Till KTH:s startsida Till KTH:s startsida

Blast parsing

Use BioPython to filter the results from a Blast run. You want to be able to specify a substring that will match the accession, and you can assume that you always want to remove any hits with an E-value larger than 1e-20. The input is a Blast report in XML format.

Data

Here is some sample test data. You should however also manage to handle the output of the previous assignment.

Please note: Browsers get confused if you try to look at these XML files in the browser. Right click and download the files directly!

Requirements

Write a Python program that fulfills the following.

  • Your program is an executable Python file taking two inputs:
    1. A command line argument with a string that should match "Hit_id", "Hit_def", or "Hit_accession" field in the Blast hit list, e.g., "mouse".
    2. A file to read input from. The file contains Blast XML data.
    An extra smile from the tutor if you can read from stdin if the filename is a dash ("-")!  :-)
  • Output goes to stdout and is a table with four columns,
    1. Query accession: "BlastOutput_query-def"
    2. Target accession: Hit_accession
    3. Score
    4. E-value
    in which only sequences with an id, definition ("description"), or accession matching the input substring are listed. There might be several HSPs from the same target accession, but only the one with lowest E-value should be shown.

Example session

In this example, the first column has been simplified.

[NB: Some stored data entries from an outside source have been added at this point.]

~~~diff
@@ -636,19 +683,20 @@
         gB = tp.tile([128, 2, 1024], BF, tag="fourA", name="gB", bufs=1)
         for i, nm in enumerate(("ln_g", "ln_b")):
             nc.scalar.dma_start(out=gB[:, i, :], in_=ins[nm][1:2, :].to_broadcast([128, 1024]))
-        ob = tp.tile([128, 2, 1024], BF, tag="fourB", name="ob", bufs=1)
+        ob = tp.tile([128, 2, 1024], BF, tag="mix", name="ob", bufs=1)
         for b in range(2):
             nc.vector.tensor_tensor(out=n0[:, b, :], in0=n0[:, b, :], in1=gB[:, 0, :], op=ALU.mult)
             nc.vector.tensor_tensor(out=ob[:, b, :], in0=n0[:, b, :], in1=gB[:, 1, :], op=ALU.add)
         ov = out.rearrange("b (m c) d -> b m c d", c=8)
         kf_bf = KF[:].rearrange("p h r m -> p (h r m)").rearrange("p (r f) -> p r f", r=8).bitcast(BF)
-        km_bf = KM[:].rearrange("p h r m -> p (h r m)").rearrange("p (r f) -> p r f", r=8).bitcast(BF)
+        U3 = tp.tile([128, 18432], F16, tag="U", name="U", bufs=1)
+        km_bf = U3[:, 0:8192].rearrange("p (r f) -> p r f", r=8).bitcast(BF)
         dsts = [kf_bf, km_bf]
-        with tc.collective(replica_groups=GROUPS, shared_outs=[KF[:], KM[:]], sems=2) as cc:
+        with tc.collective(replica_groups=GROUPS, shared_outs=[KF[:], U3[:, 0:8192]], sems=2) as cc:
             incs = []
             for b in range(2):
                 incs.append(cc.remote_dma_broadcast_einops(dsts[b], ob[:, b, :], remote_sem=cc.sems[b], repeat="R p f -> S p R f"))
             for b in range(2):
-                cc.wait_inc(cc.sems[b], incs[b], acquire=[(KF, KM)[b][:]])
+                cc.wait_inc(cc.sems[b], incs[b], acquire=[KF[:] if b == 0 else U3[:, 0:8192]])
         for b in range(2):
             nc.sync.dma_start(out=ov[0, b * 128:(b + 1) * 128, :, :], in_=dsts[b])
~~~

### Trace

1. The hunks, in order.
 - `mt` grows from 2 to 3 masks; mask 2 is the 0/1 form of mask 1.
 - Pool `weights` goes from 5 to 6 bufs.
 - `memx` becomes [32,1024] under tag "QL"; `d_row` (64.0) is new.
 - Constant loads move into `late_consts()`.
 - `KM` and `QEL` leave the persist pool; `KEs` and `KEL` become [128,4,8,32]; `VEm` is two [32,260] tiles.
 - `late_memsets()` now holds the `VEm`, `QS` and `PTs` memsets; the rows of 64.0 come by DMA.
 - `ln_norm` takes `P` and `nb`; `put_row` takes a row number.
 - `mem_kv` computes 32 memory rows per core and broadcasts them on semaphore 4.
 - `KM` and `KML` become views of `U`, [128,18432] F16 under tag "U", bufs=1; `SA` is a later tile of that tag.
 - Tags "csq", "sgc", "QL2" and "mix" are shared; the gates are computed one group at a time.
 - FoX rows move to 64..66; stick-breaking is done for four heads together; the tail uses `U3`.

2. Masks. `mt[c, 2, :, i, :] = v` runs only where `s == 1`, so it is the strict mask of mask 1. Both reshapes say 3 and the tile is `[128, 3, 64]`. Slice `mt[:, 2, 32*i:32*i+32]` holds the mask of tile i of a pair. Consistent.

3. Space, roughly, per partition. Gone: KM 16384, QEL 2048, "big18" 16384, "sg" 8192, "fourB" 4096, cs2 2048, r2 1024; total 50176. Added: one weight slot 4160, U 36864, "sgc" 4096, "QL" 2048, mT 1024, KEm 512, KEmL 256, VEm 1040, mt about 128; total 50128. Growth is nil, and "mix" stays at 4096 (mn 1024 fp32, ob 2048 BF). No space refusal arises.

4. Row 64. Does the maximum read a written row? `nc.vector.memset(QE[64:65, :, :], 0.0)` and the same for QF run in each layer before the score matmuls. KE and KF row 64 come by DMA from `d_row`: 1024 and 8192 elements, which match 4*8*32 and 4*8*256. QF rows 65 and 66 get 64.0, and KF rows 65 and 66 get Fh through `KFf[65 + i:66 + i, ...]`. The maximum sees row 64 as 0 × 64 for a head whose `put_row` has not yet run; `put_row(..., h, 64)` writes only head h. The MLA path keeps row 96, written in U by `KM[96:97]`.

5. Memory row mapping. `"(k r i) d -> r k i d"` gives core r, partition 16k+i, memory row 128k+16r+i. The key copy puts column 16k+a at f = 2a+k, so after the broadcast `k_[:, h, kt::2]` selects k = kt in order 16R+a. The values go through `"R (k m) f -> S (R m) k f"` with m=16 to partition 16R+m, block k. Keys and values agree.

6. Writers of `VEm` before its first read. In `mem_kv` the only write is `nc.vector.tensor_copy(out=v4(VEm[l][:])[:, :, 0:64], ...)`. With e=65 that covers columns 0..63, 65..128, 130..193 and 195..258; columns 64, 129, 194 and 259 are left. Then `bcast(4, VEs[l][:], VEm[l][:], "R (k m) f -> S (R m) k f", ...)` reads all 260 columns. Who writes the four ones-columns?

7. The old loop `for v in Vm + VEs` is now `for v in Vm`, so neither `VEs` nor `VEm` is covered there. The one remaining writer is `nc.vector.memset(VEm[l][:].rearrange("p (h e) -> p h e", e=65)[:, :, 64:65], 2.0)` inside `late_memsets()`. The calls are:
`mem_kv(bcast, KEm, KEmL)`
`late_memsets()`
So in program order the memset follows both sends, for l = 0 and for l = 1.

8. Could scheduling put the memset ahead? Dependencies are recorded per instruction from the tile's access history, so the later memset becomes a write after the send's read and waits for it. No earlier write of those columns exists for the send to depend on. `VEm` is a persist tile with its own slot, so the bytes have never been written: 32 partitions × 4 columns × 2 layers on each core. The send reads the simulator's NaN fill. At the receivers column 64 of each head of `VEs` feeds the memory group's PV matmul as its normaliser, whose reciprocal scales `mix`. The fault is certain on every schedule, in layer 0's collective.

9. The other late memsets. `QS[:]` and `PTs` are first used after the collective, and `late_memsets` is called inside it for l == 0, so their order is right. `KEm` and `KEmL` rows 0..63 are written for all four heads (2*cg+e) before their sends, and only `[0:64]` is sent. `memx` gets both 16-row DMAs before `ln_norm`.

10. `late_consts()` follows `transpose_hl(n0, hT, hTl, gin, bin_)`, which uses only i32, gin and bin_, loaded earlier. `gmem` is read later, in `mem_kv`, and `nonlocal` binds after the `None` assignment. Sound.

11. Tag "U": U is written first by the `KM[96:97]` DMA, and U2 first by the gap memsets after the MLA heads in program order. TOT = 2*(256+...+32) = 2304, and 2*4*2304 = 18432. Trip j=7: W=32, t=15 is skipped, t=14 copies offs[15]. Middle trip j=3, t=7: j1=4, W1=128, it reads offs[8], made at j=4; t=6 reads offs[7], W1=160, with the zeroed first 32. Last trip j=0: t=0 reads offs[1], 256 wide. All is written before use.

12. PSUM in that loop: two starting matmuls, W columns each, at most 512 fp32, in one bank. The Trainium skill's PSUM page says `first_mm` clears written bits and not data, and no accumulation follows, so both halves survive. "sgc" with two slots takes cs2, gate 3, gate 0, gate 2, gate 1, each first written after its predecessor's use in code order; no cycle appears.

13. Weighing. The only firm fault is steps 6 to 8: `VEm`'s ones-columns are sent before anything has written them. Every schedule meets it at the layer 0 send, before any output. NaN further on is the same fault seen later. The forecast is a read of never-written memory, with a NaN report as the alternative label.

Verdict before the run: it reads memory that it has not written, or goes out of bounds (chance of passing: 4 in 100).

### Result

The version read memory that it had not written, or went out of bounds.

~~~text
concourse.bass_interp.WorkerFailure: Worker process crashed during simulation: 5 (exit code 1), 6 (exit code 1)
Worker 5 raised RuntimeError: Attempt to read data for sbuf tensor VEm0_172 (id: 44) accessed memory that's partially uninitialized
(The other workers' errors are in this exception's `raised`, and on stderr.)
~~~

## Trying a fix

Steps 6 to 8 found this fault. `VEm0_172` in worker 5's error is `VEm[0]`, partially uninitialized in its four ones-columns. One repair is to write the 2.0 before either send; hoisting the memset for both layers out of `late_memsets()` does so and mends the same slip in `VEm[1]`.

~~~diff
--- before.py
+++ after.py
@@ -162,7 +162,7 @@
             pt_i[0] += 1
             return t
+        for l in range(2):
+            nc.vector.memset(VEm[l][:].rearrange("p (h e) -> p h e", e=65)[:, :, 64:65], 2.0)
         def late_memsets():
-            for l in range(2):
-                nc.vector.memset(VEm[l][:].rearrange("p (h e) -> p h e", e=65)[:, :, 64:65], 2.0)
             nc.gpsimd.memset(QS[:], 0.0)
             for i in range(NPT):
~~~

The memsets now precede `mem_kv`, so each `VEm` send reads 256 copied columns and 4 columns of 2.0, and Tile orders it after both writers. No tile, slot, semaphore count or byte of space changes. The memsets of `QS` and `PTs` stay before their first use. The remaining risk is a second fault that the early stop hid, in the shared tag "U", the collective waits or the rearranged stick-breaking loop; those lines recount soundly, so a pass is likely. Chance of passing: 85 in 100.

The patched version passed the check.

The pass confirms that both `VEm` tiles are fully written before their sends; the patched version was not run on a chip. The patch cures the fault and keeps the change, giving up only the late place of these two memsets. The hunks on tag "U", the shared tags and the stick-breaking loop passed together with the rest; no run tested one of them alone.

The actual accession can be more complicated!


spel-01> ./blastparse MOUSE test1.xml
Warning: No hits
spel-01> ./blastparse MOUSE test2.xml
CST3    CYTC_MOUSE   185.3    3.5e-47

To present:

  1. Your code.
  2. A demonstration of your code running with the output from the last assignment (a search with CST3). What is the best MOUSE hit you find?

Lars Arvestad skapade sidan 2 november 2015

Lärare Lars Arvestad ändrade rättigheterna 30 november 2015

Kan därmed läsas av alla och ändras av lärare.
kommenterade 7 december 2015

test1.xml and test2.xml are not valid xml files as they have multiple xml declarations. See http://stackoverflow.com/a/20251895

Lärare kommenterade 7 december 2015

Not my fault. Welcome to the world of Bioinformatics. 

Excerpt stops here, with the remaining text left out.